At 09:17 AM 9/12/2003, I wrote:
>Consider two threads, where each letter represents a lock and unlock
>action on a named object's monitor.
>Thread 1 Thread 2
> X Y
>Does a total order exist here? In particular, what is the order of the
>locks on X and Y?
Since no one has picked up on this, I decided to have a look at whether or
not the absence of a total order could be visible to a program. My first
problem is in deciding how the existence of a total order interacts with
the happens before rules. I've concluded that the specification implies
that they do, and that in the example, either X hb Y, or Y hb X.
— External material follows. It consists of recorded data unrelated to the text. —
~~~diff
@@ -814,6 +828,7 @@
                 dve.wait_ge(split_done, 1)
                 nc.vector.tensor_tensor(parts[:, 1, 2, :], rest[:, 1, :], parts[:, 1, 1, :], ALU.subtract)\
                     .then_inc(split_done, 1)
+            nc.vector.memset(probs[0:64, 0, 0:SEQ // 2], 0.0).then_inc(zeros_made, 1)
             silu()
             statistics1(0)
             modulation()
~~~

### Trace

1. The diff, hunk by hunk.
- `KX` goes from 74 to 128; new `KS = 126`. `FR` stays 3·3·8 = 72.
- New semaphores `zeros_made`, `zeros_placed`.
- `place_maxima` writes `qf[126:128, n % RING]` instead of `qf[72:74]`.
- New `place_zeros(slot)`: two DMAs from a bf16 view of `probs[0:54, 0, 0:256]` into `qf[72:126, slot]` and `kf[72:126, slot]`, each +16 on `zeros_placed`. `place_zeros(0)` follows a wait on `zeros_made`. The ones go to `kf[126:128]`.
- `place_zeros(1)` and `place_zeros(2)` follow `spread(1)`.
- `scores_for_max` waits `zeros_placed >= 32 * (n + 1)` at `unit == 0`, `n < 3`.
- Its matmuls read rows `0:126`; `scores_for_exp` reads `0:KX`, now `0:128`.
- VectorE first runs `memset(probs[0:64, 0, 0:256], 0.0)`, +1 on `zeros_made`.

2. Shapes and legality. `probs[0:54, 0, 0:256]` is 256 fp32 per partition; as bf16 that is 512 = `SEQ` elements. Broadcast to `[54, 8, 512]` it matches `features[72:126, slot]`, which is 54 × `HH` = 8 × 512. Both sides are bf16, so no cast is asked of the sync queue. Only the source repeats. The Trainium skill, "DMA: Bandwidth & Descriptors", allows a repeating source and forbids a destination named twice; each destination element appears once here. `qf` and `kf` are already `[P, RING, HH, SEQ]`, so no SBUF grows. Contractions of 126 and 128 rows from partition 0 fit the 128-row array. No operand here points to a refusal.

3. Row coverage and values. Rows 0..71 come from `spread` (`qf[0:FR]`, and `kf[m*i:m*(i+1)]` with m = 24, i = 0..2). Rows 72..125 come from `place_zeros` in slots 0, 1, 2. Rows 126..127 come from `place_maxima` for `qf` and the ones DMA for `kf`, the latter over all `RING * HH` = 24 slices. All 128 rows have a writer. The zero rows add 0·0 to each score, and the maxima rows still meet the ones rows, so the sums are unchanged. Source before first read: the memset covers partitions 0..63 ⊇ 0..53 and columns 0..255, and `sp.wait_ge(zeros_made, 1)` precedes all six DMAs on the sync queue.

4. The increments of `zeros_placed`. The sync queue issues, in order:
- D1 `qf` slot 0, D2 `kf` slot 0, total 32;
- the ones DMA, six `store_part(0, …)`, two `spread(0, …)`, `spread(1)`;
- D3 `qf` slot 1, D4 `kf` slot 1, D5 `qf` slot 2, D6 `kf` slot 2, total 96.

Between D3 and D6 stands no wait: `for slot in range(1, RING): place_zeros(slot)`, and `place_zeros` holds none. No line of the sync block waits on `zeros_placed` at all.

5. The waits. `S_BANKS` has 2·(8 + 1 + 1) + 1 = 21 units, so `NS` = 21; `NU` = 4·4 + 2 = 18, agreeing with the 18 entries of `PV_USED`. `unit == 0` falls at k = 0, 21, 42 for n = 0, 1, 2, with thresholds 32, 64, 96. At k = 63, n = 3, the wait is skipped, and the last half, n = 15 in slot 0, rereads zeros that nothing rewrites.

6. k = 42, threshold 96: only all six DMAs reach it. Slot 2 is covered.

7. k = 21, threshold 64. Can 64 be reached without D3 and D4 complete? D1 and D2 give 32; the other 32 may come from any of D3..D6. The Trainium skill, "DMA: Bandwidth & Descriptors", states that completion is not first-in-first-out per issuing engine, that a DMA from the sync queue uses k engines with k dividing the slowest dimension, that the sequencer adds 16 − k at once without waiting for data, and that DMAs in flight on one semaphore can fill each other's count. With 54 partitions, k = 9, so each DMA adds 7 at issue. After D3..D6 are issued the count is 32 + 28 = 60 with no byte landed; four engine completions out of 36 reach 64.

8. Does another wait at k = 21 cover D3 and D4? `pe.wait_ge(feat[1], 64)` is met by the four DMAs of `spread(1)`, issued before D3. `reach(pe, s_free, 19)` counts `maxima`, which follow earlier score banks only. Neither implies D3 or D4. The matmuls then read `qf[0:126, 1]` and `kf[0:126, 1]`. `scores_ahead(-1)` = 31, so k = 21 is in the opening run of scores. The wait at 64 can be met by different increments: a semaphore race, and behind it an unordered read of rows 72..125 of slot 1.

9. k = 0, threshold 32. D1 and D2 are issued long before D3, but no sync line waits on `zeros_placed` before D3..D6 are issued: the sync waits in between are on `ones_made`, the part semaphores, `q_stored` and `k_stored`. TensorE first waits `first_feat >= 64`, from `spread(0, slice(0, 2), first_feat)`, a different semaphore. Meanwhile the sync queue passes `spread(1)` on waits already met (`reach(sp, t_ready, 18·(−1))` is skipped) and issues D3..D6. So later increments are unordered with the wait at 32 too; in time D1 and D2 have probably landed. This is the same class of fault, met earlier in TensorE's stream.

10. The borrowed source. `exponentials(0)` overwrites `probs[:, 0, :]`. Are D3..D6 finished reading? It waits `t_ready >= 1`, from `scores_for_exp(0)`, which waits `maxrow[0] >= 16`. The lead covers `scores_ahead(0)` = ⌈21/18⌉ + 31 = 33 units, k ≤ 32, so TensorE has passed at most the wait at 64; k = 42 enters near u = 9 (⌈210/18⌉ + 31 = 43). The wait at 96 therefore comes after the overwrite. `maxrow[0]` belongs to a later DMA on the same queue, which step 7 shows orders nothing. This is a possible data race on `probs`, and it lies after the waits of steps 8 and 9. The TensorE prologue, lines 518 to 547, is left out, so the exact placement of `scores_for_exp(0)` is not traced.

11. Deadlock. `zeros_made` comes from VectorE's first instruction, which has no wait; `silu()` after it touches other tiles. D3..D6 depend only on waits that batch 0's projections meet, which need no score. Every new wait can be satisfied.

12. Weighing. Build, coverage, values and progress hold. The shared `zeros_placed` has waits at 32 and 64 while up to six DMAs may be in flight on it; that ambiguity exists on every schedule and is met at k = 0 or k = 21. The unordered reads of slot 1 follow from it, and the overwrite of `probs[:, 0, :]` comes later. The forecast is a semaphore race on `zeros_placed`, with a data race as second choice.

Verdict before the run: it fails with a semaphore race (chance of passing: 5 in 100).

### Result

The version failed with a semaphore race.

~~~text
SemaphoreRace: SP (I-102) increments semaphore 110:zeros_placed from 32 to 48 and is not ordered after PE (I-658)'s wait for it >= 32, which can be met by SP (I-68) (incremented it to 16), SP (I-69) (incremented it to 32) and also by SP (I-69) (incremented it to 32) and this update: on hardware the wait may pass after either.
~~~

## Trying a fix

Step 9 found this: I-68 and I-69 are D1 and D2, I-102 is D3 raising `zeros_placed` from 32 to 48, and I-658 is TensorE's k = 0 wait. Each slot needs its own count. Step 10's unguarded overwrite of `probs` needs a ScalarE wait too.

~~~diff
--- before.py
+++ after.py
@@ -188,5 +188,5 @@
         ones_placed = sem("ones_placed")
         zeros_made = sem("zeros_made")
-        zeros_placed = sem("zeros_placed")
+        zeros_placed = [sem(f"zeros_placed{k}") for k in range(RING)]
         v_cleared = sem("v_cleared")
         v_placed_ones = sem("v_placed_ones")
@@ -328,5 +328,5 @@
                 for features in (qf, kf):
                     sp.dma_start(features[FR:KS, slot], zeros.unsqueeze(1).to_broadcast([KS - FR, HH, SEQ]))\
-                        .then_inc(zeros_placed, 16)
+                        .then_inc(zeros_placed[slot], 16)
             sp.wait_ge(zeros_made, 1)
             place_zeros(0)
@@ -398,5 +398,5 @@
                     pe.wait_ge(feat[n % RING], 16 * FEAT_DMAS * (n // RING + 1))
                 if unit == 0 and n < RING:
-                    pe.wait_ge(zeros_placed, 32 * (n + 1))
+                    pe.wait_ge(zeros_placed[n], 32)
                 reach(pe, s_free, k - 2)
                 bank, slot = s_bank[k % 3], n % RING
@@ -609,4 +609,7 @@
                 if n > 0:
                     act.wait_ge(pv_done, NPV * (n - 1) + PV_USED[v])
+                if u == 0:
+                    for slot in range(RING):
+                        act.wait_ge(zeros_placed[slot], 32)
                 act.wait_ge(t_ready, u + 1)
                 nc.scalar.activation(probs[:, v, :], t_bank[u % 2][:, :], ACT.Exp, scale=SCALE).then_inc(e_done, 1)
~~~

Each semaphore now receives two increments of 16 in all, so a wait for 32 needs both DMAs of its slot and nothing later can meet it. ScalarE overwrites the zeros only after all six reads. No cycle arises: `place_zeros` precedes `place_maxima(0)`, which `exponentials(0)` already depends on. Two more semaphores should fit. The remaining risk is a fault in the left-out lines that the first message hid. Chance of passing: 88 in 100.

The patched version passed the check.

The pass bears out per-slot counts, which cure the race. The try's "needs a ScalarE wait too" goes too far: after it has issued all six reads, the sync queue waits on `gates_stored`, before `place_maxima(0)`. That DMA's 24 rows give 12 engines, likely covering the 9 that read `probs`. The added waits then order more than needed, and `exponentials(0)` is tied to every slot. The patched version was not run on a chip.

Now consider the following
Initialy, x1 = x2 = y1 = y2 = 0. None of them are volatile.
Thread 1 Thread 2
x1 = 1 x2 = 1
y1 = x2 y2 = x1
Total order implies X hb Y or Y hb X, so x1 = 1 hb y2 = x1, or x2 = 1 hb y1
So the outcome is y1 == 1 or y2 == 1 (or both). In the absence of a total
order, the X hb Y and vice versa relationships do not exist. It seems to me
that in that case the outcome y1 == y2 == 0 is possible. The absence of a
total order would be visible. There would be no justification order for
this, I think, but a justification order is also a total order.
If the existence of a total order has the ramifications I describe for the
hb rules, then it is a requirement, not merely an observation, and has an
execution cost on real mult-processor systems.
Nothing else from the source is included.